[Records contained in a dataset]
══════════════════════════════

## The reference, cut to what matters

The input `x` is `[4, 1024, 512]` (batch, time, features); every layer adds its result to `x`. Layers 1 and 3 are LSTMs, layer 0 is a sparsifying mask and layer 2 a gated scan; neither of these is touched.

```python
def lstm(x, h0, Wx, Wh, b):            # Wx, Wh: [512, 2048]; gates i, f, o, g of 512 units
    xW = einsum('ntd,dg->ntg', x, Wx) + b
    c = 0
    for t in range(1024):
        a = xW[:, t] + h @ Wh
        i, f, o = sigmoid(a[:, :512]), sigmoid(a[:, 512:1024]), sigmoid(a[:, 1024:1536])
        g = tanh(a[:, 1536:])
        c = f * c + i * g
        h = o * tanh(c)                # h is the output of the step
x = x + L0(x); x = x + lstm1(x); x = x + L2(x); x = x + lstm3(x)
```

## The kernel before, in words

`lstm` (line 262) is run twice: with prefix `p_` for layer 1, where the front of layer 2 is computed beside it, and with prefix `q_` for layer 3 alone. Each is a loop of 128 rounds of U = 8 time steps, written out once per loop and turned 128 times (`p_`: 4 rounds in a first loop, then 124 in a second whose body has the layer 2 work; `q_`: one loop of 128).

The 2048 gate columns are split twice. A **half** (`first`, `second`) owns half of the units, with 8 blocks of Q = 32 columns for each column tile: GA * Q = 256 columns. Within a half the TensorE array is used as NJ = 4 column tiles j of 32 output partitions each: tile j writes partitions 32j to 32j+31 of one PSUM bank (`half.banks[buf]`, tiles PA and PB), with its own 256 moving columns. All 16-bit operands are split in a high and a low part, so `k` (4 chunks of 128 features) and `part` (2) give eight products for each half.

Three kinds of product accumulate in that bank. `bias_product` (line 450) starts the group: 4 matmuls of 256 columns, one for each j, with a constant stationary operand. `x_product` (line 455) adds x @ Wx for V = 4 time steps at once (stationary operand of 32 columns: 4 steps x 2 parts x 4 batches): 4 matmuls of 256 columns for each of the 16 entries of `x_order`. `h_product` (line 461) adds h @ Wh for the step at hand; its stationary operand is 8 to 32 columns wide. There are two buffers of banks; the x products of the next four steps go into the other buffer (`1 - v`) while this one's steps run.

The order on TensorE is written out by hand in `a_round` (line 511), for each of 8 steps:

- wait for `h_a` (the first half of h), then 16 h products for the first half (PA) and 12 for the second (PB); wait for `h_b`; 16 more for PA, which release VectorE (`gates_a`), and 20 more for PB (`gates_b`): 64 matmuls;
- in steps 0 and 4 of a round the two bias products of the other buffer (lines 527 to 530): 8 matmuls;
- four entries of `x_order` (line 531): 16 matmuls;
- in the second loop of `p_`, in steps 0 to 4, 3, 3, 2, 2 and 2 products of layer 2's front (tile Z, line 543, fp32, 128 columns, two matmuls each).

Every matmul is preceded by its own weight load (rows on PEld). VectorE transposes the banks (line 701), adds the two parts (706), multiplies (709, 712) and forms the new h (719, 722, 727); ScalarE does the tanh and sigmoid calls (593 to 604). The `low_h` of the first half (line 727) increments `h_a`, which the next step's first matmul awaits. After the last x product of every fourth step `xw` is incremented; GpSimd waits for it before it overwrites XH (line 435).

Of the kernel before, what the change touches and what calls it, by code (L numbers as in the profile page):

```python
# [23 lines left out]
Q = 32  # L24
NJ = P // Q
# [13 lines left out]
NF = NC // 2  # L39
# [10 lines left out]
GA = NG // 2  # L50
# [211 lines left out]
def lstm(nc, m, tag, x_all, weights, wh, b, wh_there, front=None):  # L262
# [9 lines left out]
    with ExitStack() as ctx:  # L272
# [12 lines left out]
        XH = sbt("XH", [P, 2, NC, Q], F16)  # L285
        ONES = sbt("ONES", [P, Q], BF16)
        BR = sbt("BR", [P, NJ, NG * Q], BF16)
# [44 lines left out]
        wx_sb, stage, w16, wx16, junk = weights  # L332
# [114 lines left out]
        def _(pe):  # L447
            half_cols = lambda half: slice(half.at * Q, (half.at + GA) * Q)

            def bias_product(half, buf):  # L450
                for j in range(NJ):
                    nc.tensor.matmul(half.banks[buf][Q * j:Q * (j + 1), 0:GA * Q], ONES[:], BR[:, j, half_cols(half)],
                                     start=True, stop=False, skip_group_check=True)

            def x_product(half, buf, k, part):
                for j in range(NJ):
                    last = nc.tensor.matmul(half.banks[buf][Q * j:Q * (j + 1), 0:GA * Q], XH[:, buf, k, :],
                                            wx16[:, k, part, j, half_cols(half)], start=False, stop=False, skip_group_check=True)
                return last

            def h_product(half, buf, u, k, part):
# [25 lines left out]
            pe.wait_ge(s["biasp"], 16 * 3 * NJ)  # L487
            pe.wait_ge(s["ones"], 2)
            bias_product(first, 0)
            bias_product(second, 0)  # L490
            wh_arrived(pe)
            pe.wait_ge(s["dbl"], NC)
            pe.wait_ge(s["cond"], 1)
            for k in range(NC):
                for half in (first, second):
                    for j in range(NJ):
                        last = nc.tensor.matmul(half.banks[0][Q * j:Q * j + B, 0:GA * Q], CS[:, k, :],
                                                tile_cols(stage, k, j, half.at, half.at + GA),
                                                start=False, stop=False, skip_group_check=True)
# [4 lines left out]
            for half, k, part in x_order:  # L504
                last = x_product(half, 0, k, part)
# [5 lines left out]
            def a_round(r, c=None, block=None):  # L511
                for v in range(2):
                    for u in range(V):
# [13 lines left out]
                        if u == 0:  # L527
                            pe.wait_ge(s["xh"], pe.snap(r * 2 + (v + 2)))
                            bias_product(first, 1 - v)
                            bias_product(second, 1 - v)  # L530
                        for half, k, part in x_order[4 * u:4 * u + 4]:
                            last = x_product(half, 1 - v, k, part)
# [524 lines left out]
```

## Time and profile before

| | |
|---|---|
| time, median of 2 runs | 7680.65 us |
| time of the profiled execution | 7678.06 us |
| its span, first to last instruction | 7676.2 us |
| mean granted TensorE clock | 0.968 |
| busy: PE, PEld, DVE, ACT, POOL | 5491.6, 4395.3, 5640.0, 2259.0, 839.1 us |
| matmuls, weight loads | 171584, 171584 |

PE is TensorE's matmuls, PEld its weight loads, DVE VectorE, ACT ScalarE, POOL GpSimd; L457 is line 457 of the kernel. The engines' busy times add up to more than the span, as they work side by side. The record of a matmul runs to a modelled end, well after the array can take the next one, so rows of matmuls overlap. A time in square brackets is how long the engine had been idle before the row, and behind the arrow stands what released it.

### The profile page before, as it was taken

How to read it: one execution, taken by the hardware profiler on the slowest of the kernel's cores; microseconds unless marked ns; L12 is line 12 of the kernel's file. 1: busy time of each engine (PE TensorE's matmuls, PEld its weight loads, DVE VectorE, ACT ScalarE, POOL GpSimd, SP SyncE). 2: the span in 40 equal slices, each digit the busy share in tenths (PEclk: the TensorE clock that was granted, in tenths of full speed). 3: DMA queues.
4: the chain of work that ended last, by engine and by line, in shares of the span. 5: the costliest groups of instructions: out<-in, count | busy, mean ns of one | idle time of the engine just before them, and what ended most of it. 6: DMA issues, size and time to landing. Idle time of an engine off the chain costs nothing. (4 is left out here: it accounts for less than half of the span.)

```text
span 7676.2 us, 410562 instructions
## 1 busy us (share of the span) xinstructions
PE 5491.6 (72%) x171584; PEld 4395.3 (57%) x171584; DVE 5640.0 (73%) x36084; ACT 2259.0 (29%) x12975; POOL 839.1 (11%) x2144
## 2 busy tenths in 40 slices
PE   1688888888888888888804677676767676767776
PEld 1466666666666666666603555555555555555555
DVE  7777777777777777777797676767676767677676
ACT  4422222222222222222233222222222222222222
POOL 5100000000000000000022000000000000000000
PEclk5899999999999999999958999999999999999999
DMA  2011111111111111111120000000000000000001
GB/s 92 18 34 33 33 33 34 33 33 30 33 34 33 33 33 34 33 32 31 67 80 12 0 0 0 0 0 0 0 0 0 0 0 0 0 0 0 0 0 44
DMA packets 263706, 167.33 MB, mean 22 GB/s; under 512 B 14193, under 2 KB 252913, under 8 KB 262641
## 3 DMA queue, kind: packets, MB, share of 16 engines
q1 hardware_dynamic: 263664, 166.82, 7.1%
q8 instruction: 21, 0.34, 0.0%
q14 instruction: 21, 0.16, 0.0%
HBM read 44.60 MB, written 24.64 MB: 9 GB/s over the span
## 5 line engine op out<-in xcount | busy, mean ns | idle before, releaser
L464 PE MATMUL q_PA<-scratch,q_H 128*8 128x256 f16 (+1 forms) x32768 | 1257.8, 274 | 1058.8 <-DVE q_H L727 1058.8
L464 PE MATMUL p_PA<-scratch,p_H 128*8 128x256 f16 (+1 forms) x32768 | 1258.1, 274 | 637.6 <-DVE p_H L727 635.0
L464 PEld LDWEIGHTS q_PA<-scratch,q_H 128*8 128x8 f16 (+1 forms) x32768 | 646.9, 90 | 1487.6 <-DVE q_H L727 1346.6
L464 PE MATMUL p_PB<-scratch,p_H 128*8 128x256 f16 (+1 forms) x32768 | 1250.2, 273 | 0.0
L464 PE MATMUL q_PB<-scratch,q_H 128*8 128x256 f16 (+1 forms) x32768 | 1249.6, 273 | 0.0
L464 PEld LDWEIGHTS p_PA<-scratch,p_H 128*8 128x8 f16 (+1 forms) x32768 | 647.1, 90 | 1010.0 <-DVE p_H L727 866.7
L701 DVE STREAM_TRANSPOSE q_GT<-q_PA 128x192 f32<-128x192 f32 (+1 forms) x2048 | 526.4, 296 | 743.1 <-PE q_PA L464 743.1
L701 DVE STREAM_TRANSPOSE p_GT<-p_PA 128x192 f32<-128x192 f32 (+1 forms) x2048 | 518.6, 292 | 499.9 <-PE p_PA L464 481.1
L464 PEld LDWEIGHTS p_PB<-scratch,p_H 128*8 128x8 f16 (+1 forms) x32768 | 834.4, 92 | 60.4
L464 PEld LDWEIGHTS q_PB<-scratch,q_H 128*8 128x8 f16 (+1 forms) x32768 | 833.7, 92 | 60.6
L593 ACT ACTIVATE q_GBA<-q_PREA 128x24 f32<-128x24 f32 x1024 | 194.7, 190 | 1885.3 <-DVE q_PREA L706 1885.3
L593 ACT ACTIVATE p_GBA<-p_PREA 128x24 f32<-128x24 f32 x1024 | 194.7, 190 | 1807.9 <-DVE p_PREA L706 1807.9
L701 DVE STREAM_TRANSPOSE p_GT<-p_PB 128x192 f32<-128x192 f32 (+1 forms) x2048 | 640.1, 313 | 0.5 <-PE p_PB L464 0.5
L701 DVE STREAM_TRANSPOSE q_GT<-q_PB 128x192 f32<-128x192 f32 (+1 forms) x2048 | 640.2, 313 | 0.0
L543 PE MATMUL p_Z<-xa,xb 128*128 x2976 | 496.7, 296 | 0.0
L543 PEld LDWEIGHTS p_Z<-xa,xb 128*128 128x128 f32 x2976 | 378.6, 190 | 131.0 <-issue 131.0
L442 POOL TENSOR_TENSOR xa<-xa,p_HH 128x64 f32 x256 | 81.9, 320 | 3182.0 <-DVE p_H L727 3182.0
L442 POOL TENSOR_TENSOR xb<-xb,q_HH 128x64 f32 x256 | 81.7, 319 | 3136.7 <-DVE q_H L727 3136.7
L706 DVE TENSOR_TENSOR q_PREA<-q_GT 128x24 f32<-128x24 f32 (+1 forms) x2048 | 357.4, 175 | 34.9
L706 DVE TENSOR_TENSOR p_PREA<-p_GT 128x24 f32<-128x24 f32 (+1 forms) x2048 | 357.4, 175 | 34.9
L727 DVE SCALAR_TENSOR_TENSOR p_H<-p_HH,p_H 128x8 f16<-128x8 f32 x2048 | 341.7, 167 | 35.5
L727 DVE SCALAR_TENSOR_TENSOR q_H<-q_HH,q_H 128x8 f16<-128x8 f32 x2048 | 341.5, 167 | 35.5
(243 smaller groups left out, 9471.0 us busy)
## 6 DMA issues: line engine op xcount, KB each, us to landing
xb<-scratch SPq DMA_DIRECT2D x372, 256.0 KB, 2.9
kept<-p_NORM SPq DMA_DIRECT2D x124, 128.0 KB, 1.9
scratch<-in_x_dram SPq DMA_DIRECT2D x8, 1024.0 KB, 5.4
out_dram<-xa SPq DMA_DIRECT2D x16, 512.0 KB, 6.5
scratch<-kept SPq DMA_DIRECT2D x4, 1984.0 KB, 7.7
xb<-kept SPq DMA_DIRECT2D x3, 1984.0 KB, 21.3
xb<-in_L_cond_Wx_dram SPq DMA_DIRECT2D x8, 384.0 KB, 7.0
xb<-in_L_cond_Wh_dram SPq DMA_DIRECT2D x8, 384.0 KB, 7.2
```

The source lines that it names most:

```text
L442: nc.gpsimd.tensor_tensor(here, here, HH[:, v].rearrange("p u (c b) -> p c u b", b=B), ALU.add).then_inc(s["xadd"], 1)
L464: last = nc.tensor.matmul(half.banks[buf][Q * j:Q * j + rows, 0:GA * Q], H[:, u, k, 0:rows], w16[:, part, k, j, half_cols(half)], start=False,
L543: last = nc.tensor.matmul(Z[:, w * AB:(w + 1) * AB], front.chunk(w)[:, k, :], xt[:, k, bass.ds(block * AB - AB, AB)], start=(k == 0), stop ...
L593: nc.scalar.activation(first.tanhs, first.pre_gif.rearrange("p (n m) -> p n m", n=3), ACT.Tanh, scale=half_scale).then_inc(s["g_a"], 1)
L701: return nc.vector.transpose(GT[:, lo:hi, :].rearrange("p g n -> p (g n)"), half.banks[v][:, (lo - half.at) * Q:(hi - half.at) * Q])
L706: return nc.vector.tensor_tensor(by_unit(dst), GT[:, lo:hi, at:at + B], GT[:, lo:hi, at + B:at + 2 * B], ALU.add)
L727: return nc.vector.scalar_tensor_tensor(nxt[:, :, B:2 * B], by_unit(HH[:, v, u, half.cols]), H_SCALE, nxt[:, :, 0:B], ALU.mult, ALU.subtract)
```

══════════════════════════════

= Exercise brief =
If a line falls between the first line of the entries and the line containing "Three kinds of", or is one of those two, restate it word for word; leave all other lines out.

= Written response =
## The reference, cut to what matters

The input `x` is `[4, 1024, 512]` (batch, time, features); every layer adds its result to `x`. Layers 1 and 3 are LSTMs, layer 0 is a sparsifying mask and layer 2 a gated scan; neither of these is touched.

```python
def lstm(x, h0, Wx, Wh, b):            # Wx, Wh: [512, 2048]; gates i, f, o, g of 512 units
    xW = einsum('ntd,dg->ntg', x, Wx) + b
    c = 0
    for t in range(1024):
        a = xW[:, t] + h @ Wh
        i, f, o = sigmoid(a[:, :512]), sigmoid(a[:, 512:1024]), sigmoid(a[:, 1024:1536])
        g = tanh(a[:, 1536:])
        c = f * c + i * g
        h = o * tanh(c)                # h is the output of the step
x = x + L0(x); x = x + lstm1(x); x = x + L2(x); x = x + lstm3(x)
```

## The kernel before, in words

`lstm` (line 262) is run twice: with prefix `p_` for layer 1, where the front of layer 2 is computed beside it, and with prefix `q_` for layer 3 alone. Each is a loop of 128 rounds of U = 8 time steps, written out once per loop and turned 128 times (`p_`: 4 rounds in a first loop, then 124 in a second whose body has the layer 2 work; `q_`: one loop of 128).

The 2048 gate columns are split twice. A **half** (`first`, `second`) owns half of the units, with 8 blocks of Q = 32 columns for each column tile: GA * Q = 256 columns. Within a half the TensorE array is used as NJ = 4 column tiles j of 32 output partitions each: tile j writes partitions 32j to 32j+31 of one PSUM bank (`half.banks[buf]`, tiles PA and PB), with its own 256 moving columns. All 16-bit operands are split in a high and a low part, so `k` (4 chunks of 128 features) and `part` (2) give eight products for each half.

Three kinds of product accumulate in that bank. `bias_product` (line 450) starts the group: 4 matmuls of 256 columns, one for each j, with a constant stationary operand. `x_product` (line 455) adds x @ Wx for V = 4 time steps at once (stationary operand of 32 columns: 4 steps x 2 parts x 4 batches): 4 matmuls of 256 columns for each of the 16 entries of `x_order`. `h_product` (line 461) adds h @ Wh for the step at hand; its stationary operand is 8 to 32 columns wide. There are two buffers of banks; the x products of the next four steps go into the other buffer (`1 - v`) while this one's steps run.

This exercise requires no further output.